Auch bei Kelten sehr beliebt: Hercules (Detail der rekonstruierten Säule von Schwarzenacker)

Auch bei Kelten sehr beliebt: Hercules (Detail der rekonstruierten Säule von Schwarzenacker)

Auch wird oft eine Verbindung zwischen den Druiden mit einem Eichenkult postuliert; Plinius der Ältere vermutete, daß die Bezeichnung auf das altgriechische Wort für „Eiche“ zurückgeht. Auch die keltische Wurzel „dru“ für „Eiche“ steckt in dem Wort, so daß die Übersetzung des Wortes „Druide“ als „Eichenkundiger“ in der Wissenschaft heute gängig ist.

Ein gutes Beispiel für diese Übertragung keltischer Kultvorstellungen ist die 1964 gefundene Jupitergigantensäule aus Hausen an der Zaber, deren Säulentrommeln statt mit Schuppenbewuchs mit Eichenlaubblättern geschmückt sind.

Hierbei muß jedoch auch beachtet werden, daß die Eiche nicht nur ein typisch keltisches Symbol ist, sondern auch Jupiter selbst – beziehungsweise seinem griechischen Äquivalent Zeus – als heiliger Baum gilt, der in der Mythologie eine wichtige Rolle spielt, da Zeus im Orakel von Dodona aus dem Rauschen der Blätter einer Eiche weissagt. Insofern paßt die Verzierung einer Säule mit Eichenlaub zu beiden Kulturkreisen und kann in beide Richtungen gedeutet werden.

Die Baumstamm- und Schuppensymbolik der gallischen Jupitergigantensäulen ist deswegen zwar ein gut belegbares Indiz für einen Zusammenhang mit keltischem Baumkult, eindeutiger auf keltische Einflüsse hinweisend ist jedoch die Darstellung des Jupiters mit dem Rad.

Jupiter mit dem Rad

Opferszene an einer Jupitersäule mit Rad (Mosaikkalender aus St. Romain-en-Gal)

Opferszene an einer Jupitersäule mit Rad (Mosaikkalender aus St. Romain-en-Gal)

Die Verbindung Jupiters mit dem Rad ist auch von anderen bildlichen Darstellungen aus dem gallo-römischen Raum bekannt. In Alzey gibt es die Darstellung eines auf dem Thron sitzenden Jupiters, dessen Thron an der Seite ein Radsymbol zeigt.
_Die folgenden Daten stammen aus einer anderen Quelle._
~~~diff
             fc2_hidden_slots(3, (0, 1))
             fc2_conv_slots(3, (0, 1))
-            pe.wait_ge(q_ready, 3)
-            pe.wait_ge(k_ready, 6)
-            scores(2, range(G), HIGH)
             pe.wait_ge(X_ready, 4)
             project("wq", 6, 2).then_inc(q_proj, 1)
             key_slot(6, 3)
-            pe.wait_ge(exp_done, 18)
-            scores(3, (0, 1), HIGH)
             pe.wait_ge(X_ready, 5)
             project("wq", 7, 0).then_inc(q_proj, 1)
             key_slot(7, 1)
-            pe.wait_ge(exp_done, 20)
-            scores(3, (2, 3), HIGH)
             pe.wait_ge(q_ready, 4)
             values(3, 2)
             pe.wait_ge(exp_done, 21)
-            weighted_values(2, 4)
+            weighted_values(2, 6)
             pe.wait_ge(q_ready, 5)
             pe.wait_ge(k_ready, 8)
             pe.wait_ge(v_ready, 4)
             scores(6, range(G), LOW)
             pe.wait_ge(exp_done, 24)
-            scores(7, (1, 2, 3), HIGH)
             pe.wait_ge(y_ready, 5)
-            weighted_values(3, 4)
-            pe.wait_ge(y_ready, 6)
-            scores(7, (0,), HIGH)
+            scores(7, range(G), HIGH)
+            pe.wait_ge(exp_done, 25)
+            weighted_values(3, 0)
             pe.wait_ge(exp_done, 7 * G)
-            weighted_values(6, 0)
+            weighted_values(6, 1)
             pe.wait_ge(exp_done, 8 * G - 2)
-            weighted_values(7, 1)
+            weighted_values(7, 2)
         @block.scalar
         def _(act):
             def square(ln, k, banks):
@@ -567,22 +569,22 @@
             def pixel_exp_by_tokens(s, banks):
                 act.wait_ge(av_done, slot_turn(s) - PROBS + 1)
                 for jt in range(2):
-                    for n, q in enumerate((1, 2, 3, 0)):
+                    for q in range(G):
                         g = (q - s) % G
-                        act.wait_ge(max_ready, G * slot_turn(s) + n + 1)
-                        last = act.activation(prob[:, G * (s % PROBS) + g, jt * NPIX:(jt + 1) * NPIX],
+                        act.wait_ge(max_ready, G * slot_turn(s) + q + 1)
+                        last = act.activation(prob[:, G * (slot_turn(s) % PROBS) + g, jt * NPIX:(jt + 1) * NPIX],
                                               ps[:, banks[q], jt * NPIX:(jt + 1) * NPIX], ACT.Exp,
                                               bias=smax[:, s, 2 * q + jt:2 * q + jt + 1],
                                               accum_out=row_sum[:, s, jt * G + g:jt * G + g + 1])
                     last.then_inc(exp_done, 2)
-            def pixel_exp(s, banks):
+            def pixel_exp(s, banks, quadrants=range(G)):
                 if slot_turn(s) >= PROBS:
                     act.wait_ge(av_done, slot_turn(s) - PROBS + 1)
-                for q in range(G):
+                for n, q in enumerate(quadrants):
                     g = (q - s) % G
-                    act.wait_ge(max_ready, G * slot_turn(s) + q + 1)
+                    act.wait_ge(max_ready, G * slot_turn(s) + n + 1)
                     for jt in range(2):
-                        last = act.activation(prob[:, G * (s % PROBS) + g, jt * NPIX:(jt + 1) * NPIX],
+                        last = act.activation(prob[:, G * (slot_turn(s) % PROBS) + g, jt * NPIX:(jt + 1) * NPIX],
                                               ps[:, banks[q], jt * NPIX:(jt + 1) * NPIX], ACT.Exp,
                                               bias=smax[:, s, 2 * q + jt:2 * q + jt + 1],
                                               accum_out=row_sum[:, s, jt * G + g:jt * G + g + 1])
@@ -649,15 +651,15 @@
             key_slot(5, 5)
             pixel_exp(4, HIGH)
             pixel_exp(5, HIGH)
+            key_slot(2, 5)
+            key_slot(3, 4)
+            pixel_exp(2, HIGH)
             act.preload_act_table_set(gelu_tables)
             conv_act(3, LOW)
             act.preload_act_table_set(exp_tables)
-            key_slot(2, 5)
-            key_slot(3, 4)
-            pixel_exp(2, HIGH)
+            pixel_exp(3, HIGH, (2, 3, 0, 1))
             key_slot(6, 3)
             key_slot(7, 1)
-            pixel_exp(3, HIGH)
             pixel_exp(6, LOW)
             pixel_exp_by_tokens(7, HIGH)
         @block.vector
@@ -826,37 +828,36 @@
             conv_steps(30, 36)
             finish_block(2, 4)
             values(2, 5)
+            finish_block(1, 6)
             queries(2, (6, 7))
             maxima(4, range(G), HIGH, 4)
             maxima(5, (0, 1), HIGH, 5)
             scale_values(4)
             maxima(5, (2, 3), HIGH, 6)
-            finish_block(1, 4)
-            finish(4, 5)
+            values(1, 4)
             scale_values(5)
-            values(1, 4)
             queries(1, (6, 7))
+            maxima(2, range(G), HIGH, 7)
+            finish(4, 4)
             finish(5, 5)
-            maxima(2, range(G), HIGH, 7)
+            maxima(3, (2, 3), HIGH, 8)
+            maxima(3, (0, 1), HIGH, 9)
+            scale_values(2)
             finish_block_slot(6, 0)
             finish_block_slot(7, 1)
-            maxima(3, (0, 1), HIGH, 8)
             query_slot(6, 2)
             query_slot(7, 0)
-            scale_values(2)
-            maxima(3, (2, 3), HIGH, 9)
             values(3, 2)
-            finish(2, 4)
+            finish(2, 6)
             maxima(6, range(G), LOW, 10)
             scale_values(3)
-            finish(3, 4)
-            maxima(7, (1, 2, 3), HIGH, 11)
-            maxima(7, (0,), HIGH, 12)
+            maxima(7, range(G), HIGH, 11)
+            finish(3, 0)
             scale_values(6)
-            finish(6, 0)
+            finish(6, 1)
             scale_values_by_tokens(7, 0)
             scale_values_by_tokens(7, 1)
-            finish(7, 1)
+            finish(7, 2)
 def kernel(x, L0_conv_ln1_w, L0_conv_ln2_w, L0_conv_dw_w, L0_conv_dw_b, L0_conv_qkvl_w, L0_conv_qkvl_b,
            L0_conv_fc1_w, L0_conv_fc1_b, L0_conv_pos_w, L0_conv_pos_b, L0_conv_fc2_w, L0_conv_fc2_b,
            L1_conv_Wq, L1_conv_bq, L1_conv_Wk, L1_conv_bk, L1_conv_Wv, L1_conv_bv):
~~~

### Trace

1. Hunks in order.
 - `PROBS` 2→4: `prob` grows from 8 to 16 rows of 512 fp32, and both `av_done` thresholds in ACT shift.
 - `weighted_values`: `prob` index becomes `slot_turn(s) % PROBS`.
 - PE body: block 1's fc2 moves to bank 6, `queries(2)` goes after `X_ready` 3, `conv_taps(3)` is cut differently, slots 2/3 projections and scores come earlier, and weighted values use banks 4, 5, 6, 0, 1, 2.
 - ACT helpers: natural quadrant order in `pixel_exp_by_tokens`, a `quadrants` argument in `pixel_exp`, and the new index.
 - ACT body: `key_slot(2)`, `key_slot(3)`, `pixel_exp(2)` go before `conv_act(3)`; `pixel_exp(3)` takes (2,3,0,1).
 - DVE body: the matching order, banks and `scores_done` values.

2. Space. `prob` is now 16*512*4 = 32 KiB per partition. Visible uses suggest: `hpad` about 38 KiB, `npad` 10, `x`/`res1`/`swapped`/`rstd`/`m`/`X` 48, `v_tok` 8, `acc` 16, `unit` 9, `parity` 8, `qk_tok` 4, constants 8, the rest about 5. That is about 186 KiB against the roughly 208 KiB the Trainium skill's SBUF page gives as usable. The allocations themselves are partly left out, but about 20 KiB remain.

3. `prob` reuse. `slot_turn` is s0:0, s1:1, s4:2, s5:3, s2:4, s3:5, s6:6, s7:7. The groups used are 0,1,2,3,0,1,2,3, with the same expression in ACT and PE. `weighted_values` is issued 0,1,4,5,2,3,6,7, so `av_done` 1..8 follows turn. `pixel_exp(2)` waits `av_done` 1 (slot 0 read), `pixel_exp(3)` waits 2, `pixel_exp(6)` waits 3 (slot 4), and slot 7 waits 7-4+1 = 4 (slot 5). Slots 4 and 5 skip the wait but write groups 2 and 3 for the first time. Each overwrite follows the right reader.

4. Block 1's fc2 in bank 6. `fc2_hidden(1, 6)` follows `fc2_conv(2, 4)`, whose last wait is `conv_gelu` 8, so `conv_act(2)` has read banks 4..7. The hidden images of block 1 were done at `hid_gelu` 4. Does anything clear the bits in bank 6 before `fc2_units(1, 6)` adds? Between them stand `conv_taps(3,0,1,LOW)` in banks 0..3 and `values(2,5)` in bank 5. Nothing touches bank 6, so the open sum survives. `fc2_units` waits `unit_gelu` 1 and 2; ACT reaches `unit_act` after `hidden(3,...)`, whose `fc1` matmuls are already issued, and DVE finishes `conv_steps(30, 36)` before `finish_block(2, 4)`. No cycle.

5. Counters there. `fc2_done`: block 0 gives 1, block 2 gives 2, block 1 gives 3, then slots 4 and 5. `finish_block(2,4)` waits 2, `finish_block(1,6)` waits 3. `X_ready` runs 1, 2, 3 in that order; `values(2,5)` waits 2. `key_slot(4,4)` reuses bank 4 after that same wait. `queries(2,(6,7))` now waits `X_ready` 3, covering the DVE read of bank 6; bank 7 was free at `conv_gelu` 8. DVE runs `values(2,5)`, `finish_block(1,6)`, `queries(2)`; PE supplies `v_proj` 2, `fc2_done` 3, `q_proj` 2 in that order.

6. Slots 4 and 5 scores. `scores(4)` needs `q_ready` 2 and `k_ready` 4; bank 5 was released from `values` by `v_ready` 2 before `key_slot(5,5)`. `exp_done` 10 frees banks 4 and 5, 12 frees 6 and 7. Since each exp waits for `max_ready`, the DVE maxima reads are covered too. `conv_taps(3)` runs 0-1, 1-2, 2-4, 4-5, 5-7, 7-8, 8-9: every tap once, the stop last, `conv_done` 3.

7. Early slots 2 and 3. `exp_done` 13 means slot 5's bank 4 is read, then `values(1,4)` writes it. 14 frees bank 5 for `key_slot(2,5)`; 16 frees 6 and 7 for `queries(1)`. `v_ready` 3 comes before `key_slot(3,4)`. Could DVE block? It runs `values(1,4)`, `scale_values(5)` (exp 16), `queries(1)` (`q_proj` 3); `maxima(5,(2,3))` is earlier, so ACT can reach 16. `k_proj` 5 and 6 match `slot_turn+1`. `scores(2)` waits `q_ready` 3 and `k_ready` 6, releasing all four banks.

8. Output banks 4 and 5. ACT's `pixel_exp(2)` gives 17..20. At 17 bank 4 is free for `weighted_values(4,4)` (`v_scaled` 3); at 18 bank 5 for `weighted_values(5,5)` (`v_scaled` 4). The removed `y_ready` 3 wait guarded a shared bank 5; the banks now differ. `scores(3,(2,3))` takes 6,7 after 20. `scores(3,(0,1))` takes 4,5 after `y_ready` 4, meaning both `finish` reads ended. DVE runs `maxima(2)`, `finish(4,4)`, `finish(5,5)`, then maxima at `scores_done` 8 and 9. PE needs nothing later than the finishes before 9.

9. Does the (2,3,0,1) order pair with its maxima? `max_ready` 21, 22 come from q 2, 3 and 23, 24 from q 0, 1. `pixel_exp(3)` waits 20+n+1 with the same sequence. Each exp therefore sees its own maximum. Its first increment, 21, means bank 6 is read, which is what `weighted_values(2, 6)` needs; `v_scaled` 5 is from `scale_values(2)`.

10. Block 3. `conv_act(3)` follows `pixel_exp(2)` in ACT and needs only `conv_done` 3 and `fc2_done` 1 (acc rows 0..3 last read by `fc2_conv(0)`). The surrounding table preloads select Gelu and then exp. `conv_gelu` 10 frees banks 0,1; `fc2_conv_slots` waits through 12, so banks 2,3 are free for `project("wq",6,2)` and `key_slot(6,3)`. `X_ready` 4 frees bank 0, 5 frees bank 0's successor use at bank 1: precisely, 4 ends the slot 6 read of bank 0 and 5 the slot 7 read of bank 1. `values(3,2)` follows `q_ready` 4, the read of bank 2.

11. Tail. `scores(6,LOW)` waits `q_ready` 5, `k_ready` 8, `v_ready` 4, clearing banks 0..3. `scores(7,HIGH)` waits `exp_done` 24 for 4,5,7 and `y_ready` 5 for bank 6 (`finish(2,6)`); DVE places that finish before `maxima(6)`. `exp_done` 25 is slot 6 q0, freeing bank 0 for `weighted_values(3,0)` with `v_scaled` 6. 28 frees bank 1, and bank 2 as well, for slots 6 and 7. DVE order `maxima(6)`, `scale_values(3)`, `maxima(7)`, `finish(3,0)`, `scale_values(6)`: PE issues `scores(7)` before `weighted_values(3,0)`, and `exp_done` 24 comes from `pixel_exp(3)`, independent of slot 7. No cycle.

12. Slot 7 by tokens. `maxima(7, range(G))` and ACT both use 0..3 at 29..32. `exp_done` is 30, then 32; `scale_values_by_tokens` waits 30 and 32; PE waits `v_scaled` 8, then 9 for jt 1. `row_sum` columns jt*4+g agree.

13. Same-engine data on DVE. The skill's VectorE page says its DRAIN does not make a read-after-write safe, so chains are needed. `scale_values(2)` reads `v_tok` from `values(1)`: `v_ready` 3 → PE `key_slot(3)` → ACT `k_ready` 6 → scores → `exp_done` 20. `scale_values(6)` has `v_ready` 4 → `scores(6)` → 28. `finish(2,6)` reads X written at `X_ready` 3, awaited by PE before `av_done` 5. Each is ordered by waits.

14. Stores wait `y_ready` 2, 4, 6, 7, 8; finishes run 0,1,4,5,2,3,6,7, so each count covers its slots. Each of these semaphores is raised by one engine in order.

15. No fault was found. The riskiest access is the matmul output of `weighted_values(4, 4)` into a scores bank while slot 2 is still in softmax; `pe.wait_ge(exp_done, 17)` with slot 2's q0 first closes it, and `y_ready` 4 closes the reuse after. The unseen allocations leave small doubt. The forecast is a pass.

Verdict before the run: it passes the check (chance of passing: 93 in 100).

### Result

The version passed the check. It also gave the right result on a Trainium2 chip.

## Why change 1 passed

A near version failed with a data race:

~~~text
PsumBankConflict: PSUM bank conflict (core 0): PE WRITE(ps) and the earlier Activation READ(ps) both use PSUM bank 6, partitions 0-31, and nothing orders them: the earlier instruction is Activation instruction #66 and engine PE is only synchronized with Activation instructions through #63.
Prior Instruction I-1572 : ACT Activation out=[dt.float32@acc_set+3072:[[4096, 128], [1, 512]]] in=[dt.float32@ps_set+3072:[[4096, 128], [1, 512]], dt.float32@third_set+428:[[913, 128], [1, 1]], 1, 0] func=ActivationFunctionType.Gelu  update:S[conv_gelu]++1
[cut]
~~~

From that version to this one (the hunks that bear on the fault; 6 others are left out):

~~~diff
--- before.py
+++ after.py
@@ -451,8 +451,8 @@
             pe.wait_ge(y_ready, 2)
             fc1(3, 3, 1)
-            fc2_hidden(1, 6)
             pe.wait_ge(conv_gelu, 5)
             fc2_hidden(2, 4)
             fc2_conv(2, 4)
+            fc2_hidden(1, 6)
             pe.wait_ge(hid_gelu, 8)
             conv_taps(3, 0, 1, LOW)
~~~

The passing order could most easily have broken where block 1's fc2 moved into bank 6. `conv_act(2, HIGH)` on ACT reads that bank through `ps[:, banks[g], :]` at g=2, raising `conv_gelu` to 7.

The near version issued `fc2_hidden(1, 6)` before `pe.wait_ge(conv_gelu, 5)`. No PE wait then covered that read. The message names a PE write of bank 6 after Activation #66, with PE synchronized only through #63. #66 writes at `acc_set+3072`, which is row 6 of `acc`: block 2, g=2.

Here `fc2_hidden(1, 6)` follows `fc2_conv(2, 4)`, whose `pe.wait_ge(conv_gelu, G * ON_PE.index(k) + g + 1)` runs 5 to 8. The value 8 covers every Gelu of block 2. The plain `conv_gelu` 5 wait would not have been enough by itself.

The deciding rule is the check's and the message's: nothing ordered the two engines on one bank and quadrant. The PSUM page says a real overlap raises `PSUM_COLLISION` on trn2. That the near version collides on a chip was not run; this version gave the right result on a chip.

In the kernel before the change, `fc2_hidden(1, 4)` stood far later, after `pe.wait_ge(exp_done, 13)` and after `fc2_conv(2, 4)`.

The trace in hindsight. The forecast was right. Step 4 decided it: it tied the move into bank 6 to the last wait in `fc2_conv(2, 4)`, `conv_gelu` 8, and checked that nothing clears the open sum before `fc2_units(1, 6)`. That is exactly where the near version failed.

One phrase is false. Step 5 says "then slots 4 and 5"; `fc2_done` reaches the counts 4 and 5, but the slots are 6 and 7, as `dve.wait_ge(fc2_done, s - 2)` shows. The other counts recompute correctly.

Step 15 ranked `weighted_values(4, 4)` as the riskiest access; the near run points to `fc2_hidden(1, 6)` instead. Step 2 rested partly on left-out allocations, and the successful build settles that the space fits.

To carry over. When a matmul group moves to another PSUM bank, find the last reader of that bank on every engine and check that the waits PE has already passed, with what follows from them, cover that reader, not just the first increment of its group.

Das Rad gilt generell als ein Himmelssymbol, wobei es nicht nur als Sonnenrad auftritt, sondern auch als Donnerrad, was sich aus dem rumpelnden Geräusch eines fahrenden Wagens leicht erklären läßt.

Ein Mosaik aus einem Landgut aus St.-Romain-en-Gal zeigt einen Mann und eine Frau, die vor einer Jupitersäule ein Opfer an Jupiter frugifer darbringen, um für gute Ernte zu bitten. Die dargestellte Jupitersäule zeigt auf der Spitze einen stehenden Jupiter, der in der rechten Hand ein Blitzbündel hält und mit der linken Hand auf ein Rad gestützt ist.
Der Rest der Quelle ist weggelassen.